Per gli inquirenti potrebbe non essere l’unico responsabile della rissa sfociata in sparatoria nella quale ha perso la vita Santo Romano, il ragazzo di 19 anni deceduto a causa delle gravissime ferite riportate dopo essere stato raggiunto al petto da un colpo di arma da fuoco mentre, con un gruppo di amici, era a San Sebastiano al Vesuvio (Napoli). Ma nel frattempo il 17enne, in stato di fermo dalla serata di ieri, ha fatto le prime, sostanziali ammissioni. Una confessione resa al giudice della Procura per i minori che l’ha ascoltato dopo che era stato prelevato dai carabinieri della compagnia di Torre del Greco nei pressi della sua abitazione, nel quartiere napoletano di Barra. Ma i militari continuano ad indagare per cercare di risalire all’identità dei giovani e giovanissimi protagonisti della rissa nata per un pestata e una conseguente scarpa “sporcata”.
Il ragazzo è stato individuato velocemente dagli inquirenti: ad incastrarlo la minicar con la quale si è allontanato da piazza Raffaele Capasso dopo la sparatoria nella quale è rimasto ferito un altro ragazzo di 19 anni, amico di Santo Romano, che era portiere della squadra di Eccellenza del Micri. La stessa vettura indicata da più presenti: per qualcuno sarebbe stata lì già durante la rissa, per altri si sarebbe spostata per poi ripresentarsi poco prima degli spari. Sta di fatto che quella vettura, che si vede nelle immagini di videosorveglianza sequestrate dai carabinieri, era stata fermata appena il giorno prima per un controllo: in sella proprio il 17enne, volto noto alle forze dell’ordine per precedenti legati in particolare alla droga e un arresto con custodia nel carcere minorile di Nisida conclusosi da non molto. Il ragazzo, al giudice che l’ha sentito durante le fasi dell’emissione del decreto di fermo nel centro di prima accoglienza dei Colli Aminei, avrebbe prima provato a discolparsi, poi avrebbe ammesso di avere sparato.

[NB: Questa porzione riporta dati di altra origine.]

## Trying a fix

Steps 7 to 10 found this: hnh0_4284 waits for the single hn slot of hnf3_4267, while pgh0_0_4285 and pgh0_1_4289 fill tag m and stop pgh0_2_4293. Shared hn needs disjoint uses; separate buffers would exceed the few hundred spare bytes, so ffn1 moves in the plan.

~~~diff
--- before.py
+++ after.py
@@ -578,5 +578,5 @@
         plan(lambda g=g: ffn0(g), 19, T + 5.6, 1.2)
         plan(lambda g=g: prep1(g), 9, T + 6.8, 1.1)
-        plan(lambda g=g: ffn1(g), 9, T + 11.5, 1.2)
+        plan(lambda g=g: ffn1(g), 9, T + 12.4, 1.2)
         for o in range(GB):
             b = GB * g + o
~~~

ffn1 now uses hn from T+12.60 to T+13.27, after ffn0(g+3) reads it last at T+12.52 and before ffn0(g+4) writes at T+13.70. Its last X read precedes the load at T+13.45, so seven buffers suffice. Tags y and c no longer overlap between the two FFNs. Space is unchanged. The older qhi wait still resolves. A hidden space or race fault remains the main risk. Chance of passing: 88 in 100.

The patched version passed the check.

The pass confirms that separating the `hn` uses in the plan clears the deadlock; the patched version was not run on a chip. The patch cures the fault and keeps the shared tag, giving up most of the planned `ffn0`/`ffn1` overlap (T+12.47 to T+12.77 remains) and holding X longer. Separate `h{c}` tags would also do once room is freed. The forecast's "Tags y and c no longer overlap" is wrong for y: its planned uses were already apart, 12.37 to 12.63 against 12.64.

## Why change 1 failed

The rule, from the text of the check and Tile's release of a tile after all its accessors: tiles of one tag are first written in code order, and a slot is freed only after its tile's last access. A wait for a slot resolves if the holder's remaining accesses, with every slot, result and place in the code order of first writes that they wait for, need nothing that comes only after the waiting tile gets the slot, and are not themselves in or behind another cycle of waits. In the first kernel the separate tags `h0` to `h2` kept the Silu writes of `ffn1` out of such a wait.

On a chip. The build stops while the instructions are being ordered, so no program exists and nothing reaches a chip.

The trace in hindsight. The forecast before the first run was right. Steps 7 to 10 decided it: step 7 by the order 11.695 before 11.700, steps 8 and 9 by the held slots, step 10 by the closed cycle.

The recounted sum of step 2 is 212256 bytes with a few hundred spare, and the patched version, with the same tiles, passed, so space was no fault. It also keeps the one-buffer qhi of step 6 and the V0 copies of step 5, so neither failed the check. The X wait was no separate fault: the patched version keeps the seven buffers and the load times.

Gli inquirenti, però, intendono capire chi c’era insieme a lui nella notte tra venerdì e sabato. E per farlo, stanno anche esaminando le foto presenti sui profili social del minorenne in stato di fermo. Scatti che, insieme alla immagini visionate a più riprese, potrebbero dire tanto, anche perché in più di uno scatto si inneggerebbe all’uso delle armi.